━━━ Records shown ━━━

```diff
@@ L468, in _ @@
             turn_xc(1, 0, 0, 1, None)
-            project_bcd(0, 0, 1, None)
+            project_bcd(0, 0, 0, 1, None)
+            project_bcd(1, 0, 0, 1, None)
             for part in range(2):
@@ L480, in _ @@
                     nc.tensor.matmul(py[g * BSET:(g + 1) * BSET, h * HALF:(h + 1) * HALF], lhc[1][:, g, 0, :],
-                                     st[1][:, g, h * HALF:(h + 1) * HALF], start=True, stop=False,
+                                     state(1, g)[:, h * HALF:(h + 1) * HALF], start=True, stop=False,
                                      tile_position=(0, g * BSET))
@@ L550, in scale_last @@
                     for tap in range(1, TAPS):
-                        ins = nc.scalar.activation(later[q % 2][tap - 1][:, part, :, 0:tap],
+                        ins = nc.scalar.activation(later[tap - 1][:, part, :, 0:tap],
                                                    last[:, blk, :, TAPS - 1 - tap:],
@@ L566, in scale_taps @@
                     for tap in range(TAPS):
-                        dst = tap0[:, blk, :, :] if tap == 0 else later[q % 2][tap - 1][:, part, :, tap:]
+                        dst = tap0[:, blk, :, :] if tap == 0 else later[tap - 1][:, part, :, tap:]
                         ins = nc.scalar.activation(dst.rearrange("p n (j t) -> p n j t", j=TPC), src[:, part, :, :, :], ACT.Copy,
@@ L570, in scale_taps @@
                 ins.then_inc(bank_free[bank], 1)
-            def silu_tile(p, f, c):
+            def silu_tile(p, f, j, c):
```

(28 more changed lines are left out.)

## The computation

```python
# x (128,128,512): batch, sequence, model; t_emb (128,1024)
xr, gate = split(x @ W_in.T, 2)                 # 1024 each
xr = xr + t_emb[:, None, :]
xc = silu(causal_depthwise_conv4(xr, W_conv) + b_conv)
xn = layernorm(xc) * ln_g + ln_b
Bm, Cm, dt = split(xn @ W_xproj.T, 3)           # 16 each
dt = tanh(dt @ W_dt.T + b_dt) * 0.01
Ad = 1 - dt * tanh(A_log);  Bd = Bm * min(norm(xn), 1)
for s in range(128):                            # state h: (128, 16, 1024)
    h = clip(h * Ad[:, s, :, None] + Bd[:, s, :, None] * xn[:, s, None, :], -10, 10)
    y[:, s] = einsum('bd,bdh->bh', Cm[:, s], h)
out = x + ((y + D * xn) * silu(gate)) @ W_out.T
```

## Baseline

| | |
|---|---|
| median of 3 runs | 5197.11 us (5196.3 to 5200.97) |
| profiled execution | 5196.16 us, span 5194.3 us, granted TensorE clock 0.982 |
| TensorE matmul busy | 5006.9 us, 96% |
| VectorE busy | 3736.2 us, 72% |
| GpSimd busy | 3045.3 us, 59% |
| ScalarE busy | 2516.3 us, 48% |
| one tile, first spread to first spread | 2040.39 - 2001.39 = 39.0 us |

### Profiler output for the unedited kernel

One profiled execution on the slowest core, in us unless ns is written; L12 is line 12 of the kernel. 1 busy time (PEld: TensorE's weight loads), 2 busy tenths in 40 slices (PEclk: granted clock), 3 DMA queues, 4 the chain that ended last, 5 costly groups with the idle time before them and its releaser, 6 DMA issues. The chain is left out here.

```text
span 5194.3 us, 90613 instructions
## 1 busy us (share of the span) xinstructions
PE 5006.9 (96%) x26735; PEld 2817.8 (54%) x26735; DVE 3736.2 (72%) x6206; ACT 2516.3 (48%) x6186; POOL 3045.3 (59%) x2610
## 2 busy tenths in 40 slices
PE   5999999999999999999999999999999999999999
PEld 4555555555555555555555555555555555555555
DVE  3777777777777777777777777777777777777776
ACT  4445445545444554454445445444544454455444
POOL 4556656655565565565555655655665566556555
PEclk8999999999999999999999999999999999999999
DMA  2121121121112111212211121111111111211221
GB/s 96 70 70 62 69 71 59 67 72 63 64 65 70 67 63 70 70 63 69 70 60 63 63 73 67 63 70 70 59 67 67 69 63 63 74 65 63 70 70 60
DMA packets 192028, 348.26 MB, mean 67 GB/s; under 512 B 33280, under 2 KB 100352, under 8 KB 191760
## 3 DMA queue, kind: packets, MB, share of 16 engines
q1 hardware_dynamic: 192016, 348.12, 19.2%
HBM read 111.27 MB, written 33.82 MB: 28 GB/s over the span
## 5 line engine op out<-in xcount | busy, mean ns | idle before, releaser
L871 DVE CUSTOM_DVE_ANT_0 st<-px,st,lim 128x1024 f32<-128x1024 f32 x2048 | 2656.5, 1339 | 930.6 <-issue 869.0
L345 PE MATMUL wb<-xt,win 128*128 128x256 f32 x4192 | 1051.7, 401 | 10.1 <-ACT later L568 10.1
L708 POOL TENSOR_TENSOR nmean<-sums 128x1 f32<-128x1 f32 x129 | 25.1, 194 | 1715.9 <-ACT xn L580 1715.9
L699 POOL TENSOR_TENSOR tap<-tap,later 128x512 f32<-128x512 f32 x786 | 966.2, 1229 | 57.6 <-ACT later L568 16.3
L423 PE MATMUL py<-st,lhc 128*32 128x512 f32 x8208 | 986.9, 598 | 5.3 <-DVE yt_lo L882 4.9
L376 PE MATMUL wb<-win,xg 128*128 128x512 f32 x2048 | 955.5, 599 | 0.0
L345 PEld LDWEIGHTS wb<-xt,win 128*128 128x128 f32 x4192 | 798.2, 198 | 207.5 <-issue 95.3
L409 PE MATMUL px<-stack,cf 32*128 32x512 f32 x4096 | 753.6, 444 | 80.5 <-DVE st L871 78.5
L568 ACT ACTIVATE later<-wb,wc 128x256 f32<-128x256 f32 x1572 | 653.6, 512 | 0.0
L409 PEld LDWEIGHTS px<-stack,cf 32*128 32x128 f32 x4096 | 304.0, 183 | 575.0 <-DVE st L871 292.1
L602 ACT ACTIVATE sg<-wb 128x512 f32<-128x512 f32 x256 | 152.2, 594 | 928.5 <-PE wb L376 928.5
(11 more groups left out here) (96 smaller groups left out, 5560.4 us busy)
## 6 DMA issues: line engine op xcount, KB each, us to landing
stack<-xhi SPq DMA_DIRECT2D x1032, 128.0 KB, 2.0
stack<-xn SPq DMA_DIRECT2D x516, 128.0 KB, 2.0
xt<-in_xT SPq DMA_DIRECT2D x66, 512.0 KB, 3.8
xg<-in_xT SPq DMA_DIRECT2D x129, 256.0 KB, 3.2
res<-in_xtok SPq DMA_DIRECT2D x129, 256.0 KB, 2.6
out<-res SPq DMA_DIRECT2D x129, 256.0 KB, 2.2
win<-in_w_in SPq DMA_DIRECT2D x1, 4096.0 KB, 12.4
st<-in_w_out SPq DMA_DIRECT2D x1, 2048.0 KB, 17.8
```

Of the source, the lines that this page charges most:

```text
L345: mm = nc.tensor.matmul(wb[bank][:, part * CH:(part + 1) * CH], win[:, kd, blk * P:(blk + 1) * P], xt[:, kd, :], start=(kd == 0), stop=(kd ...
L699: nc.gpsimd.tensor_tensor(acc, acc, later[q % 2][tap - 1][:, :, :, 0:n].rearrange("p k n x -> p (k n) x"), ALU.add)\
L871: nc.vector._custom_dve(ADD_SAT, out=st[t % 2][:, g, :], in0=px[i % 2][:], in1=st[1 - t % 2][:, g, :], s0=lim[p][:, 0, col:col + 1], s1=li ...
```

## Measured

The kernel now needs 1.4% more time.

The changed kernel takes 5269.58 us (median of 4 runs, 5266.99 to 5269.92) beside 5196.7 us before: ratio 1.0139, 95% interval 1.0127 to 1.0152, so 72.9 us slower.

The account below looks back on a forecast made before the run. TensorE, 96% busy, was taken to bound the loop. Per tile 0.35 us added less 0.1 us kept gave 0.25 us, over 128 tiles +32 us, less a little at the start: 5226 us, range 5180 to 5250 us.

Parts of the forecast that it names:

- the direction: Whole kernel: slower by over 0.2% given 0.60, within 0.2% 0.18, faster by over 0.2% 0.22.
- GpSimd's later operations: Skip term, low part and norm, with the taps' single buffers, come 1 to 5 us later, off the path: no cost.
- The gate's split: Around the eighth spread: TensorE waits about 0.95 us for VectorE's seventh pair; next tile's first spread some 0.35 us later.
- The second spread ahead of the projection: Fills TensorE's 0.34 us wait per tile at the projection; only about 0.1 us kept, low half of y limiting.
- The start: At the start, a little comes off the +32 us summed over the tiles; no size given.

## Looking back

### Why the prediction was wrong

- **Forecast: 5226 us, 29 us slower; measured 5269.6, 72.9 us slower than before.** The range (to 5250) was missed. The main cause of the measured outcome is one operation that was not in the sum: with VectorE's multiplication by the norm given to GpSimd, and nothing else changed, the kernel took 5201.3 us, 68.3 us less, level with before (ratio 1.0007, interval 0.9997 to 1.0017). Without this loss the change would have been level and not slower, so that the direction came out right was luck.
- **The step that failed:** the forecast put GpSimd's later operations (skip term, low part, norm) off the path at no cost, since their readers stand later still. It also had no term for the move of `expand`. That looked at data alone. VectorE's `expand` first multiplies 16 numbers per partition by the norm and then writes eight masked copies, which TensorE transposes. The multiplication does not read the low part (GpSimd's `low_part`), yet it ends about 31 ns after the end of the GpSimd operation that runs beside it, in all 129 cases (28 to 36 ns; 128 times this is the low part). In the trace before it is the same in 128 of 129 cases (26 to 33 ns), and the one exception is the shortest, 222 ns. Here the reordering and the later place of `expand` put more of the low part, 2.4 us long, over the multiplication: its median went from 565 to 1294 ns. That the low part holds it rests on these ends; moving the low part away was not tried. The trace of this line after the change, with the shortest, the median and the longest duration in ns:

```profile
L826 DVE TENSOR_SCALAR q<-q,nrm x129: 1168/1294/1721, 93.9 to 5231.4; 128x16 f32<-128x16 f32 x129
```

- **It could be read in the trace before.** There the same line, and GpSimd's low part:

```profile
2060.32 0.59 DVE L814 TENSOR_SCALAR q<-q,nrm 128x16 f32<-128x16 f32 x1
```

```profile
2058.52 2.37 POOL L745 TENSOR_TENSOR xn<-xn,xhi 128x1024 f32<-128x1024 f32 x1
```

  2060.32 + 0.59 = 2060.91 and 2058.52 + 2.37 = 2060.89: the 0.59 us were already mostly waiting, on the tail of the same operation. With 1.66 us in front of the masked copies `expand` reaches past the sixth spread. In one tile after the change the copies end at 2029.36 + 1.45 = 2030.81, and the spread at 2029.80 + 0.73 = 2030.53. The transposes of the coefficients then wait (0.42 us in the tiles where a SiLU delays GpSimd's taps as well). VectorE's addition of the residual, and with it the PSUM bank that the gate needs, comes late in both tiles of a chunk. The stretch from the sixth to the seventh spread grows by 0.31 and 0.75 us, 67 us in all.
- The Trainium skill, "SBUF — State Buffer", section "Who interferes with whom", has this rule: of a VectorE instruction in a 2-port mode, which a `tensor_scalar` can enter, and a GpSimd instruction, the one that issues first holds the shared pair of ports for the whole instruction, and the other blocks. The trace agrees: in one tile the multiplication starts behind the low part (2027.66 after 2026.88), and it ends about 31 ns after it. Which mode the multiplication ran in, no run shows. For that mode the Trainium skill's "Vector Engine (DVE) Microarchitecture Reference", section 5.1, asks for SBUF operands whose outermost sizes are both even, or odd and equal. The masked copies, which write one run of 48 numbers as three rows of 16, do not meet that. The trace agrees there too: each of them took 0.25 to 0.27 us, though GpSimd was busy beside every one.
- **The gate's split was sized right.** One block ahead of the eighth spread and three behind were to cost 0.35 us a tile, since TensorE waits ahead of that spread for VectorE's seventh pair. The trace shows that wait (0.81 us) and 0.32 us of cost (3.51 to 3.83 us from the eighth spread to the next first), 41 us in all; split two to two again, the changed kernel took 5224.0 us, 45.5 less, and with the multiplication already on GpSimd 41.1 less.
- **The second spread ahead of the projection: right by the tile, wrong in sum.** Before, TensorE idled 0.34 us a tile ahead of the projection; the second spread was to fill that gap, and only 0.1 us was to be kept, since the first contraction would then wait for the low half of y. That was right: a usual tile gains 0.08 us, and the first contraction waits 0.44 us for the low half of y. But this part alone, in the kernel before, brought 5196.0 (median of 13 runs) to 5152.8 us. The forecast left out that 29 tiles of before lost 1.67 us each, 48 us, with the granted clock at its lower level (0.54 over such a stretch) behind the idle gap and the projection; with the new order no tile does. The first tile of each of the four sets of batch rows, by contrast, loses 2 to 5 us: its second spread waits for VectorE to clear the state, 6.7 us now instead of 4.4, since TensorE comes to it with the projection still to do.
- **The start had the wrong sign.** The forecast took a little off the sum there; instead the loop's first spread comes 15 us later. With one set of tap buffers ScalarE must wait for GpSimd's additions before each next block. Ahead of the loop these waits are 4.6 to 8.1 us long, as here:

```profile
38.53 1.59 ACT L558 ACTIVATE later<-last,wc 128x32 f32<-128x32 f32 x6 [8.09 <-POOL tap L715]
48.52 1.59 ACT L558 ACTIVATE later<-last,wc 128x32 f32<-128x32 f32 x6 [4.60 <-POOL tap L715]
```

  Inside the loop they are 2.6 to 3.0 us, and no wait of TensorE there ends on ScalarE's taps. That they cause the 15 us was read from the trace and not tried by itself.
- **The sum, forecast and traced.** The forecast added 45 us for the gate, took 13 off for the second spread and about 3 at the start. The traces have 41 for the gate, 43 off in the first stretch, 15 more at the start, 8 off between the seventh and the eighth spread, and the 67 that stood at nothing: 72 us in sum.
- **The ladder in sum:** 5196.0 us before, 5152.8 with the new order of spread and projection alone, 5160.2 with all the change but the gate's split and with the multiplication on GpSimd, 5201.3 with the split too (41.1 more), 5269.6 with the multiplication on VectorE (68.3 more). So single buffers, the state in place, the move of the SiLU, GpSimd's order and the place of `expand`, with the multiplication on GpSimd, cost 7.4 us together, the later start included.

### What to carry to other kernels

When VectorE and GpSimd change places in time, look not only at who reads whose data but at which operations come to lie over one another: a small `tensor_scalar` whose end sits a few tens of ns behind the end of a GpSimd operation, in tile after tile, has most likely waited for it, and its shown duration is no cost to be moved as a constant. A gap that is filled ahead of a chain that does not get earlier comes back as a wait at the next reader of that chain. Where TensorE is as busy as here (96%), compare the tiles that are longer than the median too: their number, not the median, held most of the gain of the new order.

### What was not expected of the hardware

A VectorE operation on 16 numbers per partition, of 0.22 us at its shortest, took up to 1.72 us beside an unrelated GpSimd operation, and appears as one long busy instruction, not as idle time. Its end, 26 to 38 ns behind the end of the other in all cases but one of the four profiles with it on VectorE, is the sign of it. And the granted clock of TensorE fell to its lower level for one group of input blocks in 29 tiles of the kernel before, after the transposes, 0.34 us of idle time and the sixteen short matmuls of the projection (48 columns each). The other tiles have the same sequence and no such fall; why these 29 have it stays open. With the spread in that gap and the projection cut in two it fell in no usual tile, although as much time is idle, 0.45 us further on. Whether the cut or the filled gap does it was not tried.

━━━

* The task: Transcribe, exactly as written, all lines of the entries above from the first to the one containing "to 5200.97) |", and no more.

* Solution:
```diff
@@ L468, in _ @@
             turn_xc(1, 0, 0, 1, None)
-            project_bcd(0, 0, 1, None)
+            project_bcd(0, 0, 0, 1, None)
+            project_bcd(1, 0, 0, 1, None)
             for part in range(2):
@@ L480, in _ @@
                     nc.tensor.matmul(py[g * BSET:(g + 1) * BSET, h * HALF:(h + 1) * HALF], lhc[1][:, g, 0, :],
-                                     st[1][:, g, h * HALF:(h + 1) * HALF], start=True, stop=False,
+                                     state(1, g)[:, h * HALF:(h + 1) * HALF], start=True, stop=False,
                                      tile_position=(0, g * BSET))
@@ L550, in scale_last @@
                     for tap in range(1, TAPS):
-                        ins = nc.scalar.activation(later[q % 2][tap - 1][:, part, :, 0:tap],
+                        ins = nc.scalar.activation(later[tap - 1][:, part, :, 0:tap],
                                                    last[:, blk, :, TAPS - 1 - tap:],
@@ L566, in scale_taps @@
                     for tap in range(TAPS):
-                        dst = tap0[:, blk, :, :] if tap == 0 else later[q % 2][tap - 1][:, part, :, tap:]
+                        dst = tap0[:, blk, :, :] if tap == 0 else later[tap - 1][:, part, :, tap:]
                         ins = nc.scalar.activation(dst.rearrange("p n (j t) -> p n j t", j=TPC), src[:, part, :, :, :], ACT.Copy,
@@ L570, in scale_taps @@
                 ins.then_inc(bank_free[bank], 1)
-            def silu_tile(p, f, c):
+            def silu_tile(p, f, j, c):
```

(28 more changed lines are left out.)

## The computation

```python
# x (128,128,512): batch, sequence, model; t_emb (128,1024)
xr, gate = split(x @ W_in.T, 2)                 # 1024 each
xr = xr + t_emb[:, None, :]
xc = silu(causal_depthwise_conv4(xr, W_conv) + b_conv)
xn = layernorm(xc) * ln_g + ln_b
Bm, Cm, dt = split(xn @ W_xproj.T, 3)           # 16 each
dt = tanh(dt @ W_dt.T + b_dt) * 0.01
Ad = 1 - dt * tanh(A_log);  Bd = Bm * min(norm(xn), 1)
for s in range(128):                            # state h: (128, 16, 1024)
    h = clip(h * Ad[:, s, :, None] + Bd[:, s, :, None] * xn[:, s, None, :], -10, 10)
    y[:, s] = einsum('bd,bdh->bh', Cm[:, s], h)
out = x + ((y + D * xn) * silu(gate)) @ W_out.T
```

## Baseline

| | |
|---|---|
| median of 3 runs | 5197.11 us (5196.3 to 5200.97) |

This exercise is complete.